Updated: Nov. 02, 2011
The MOFET JTEC Online Academy for Jewish Studies to Offer Four New Courses in the Upcoming Fall, 2011 Semester
The MOFET Institute's Online Academy for Jewish Studies will be offering four new online courses for the Fall, 2011 semester. The Academy's main objective is to prepare teachers, educators and leaders in Jewish communities in the Diaspora for their mission. The courses, in areas that are suitable for educators and leaders in the Jewish world as well as students in universities and colleges in the fields of the didactics and pedagogy of teaching Jewish subjects in the Diaspora, are taught via the internet, a-synchronously with synchronous components. The course developers and lecturers are all experts in their fields and senior staff members of Israel's top institutes of higher education.
Updated: Aug. 30, 2011
The 24th issue of Teaching the Legacy, e-newsletter for Holocaust Educators, focuses on the fate of children in France during the Holocaust and the people and organizations that tried to hide them and save them. It features an interview with Israel (Zizi) Lichtenstein, himself a hidden child in southern France, and some of the artifacts that survived with him through the war. There is an article on the different organizations that worked to rescue children in France, and some of the heroic people who rescued a Jewish boy during the Holocaust.
Updated: Aug. 03, 2011
In a piece in Tablet, Dvora Meyers asks: ' In between color wars and singalongs, some Jewish summer camps include Holocaust education in their programming. What does that teach campers about Jewish identity?' She answers by describing Holocaust related camp activities in different camps and the message the campers take away with them.
Updated: Jul. 18, 2011
Between 1933 and 1945, millions of children were displaced as a result of persecution by the Nazis and their collaborators. After World War II, relief agencies photographed some of the children who survived to help find their families. Now, more than 65 years later, the United States Holocaust Memorial Museum is working to discover what became of these young survivors.

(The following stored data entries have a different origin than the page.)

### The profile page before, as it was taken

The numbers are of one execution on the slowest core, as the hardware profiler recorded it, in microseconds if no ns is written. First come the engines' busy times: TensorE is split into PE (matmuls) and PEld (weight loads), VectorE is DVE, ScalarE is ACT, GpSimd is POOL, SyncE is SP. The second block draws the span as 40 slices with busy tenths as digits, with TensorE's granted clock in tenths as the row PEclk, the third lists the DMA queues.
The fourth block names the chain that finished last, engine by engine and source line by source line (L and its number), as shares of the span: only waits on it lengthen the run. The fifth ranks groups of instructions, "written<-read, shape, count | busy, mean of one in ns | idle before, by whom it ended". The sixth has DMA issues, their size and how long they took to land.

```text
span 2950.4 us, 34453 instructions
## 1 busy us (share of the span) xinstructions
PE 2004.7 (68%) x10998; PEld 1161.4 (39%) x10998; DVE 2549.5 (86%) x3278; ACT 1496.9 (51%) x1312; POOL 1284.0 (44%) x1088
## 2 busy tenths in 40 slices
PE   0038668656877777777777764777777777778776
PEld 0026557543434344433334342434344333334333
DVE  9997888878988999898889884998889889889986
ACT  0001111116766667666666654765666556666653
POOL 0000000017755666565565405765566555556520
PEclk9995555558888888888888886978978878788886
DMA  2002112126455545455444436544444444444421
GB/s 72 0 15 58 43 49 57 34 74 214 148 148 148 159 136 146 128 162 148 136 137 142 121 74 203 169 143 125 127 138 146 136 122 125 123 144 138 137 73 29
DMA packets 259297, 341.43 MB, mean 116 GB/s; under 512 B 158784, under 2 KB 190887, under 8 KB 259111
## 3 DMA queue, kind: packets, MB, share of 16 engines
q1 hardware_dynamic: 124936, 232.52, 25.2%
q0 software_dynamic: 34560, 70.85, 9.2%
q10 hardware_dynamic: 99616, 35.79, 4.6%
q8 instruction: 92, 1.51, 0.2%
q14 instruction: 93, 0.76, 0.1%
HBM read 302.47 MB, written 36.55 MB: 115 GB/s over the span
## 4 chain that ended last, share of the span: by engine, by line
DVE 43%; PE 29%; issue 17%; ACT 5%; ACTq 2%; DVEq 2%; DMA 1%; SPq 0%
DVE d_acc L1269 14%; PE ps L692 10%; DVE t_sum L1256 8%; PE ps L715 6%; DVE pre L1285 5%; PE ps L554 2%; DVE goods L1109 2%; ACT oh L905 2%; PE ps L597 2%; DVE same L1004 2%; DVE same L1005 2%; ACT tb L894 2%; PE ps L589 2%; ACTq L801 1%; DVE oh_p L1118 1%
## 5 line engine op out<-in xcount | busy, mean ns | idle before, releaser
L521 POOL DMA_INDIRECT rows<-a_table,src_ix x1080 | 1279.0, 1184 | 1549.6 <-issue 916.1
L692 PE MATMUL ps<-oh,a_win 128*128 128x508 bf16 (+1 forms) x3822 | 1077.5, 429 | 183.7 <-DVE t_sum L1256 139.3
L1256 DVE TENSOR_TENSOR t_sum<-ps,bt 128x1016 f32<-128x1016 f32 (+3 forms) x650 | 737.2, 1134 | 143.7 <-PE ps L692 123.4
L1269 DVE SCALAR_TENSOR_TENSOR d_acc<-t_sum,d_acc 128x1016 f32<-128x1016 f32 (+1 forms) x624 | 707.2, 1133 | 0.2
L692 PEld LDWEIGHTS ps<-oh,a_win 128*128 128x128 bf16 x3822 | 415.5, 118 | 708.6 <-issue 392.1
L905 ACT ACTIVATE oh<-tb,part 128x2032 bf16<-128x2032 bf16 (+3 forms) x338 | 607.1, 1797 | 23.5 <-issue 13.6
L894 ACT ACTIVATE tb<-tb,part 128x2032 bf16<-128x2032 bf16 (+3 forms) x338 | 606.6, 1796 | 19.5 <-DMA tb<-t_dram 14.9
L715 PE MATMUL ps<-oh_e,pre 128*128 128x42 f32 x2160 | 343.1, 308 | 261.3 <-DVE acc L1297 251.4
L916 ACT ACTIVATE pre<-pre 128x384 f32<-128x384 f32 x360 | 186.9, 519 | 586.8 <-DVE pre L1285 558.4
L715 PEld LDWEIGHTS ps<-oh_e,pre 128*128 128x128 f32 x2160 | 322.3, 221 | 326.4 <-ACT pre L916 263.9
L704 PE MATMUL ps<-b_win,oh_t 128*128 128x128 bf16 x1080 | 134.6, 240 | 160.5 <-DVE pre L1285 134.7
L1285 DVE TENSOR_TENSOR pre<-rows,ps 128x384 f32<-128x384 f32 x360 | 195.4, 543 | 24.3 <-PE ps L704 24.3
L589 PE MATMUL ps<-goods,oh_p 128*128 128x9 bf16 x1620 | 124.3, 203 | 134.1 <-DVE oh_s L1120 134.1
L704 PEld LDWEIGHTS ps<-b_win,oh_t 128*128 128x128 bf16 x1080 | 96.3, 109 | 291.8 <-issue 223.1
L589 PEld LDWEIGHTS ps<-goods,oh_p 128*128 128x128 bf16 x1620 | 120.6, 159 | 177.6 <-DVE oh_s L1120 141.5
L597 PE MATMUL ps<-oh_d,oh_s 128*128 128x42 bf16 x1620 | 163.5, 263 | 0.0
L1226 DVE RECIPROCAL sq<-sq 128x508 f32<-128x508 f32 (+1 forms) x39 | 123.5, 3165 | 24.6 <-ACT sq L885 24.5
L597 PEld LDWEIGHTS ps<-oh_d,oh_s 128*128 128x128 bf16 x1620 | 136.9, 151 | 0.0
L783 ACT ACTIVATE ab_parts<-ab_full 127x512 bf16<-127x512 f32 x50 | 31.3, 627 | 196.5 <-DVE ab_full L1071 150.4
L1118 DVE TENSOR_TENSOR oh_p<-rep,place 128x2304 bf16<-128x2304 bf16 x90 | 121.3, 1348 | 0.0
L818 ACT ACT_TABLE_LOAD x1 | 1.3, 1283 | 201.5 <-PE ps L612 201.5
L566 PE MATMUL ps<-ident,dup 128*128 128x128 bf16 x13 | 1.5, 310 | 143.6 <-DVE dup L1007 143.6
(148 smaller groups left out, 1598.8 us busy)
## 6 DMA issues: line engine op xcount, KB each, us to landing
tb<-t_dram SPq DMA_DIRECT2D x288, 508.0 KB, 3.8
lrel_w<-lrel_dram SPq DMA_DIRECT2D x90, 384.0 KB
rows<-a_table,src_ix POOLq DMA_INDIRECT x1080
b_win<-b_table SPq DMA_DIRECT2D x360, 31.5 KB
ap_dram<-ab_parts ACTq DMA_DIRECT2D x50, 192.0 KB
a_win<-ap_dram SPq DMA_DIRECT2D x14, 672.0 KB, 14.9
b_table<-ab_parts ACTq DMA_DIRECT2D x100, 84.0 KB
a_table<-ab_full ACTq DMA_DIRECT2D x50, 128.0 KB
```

They have created the Remember Me? Website to allow viewers to search and view over 1100 historical images of children displaced as a result of World War II. Visitors to the site are encouraged identify the images and submit information about them and their families. Over 100 children's images have been identified on the site so far.
Updated: Jun. 14, 2011
The American Joint Distribution Committee (JDC) has recently made available online an archive containing over 500,000 names, and more than 1,000 photographs in records of the relief organization's vast efforts during World War II and the postwar era in 24 countries, from China and Japan to the Dominican Republic and Bolivia. The records open a singular view into the lives of survivors that the JDC aided during that cataclysmic period. The collection of documents is searchable by the names appearing on them. The galleries of photos in the collection are organized by country and location where JDC worked during and after the war. Visitors to the site are requested to help the JDC identify the people in the images by adding identity tags to them.